Sunday, May 12, 2013

Teaching My Son the Lessons I Didn't Learn

Much to my surprise, I'm finding motherhood to be incredibly therapeutic.

Part of it is certainly that I have felt far more socially connected since my son's birth than at any other time in my life.  Ironic, I know, but true.  I feel incredibly supported by my friendships with other parents, accepted for who I am, and inspired to grow.  Finally experiencing the social connection that I desperately craved for my entire childhood has increased my self-esteem and has decreased my issues with depression, which in turn helps me feel like a better mother.

But more specifically, as a mother, I feel like all the kindness and love that I pour into my son's life is somehow healing my own childhood wounds.  I see him learning the lessons that I wish I had learned myself as a child, and I feel at peace.

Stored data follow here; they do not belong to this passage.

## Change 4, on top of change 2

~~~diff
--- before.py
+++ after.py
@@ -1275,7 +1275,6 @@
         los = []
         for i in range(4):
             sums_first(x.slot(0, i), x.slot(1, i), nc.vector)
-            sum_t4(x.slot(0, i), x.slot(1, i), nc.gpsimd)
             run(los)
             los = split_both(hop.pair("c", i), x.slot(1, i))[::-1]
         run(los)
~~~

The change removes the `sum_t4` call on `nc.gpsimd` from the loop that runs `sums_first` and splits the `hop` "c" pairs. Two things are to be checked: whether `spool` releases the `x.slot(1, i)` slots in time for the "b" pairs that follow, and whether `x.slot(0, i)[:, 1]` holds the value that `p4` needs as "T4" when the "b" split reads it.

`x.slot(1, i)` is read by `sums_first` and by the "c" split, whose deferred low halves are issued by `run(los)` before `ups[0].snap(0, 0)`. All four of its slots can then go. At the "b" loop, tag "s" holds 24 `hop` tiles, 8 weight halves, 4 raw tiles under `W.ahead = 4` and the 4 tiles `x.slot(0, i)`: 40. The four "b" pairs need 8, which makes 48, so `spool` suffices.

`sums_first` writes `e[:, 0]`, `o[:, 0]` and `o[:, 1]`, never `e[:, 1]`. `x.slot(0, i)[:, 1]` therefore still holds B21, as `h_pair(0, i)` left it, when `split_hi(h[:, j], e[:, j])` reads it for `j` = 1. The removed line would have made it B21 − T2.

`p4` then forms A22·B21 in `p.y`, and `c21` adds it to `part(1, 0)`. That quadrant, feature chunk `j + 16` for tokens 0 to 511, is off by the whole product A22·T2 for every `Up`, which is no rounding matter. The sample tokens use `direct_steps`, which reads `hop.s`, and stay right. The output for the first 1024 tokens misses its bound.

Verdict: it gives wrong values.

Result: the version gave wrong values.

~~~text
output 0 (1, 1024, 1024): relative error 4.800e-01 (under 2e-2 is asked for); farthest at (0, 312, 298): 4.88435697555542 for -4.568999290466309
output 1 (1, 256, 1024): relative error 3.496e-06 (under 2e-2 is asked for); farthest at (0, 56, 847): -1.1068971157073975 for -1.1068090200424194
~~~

He is learning, right from the start, that his feelings are important.  As a toddler, he has so many feelings, which often appear suddenly and catch both of us off guard.  My job as a parent is to help him learn to recognize his feelings, to validate his feelings, and to direct him toward an appropriate action to manage his feelings.  For us, that means when he's expressing an emotion, I get down at his level and say things like, "Sweetie, are you feeling sad/upset/angry because _______? Awww!" And then I suggest an appropriate comforting/distracting/calming activity.  The most amazing thing to me is that, even as a toddler, he usually quiets down in order to listen to me name his emotion,  and seems incredibly relieved just to be understood.

He is also learning that his opinions and desires are are worth expressing, even though at this age they sound like nothing more than him shouting, "No! No! No!"  It's up to me to help him phrase his opinions and wishes more clearly, because his "no" could mean anything from, "Don't do that!" to "I don't want to do that!" to "I want to do what you are doing" to "I want to have what you have."  Once we understand each other, we can decide how to proceed.  But most importantly, I always try to praise him by saying something like, "Good job asking!" even when I have to delay or deny his wish.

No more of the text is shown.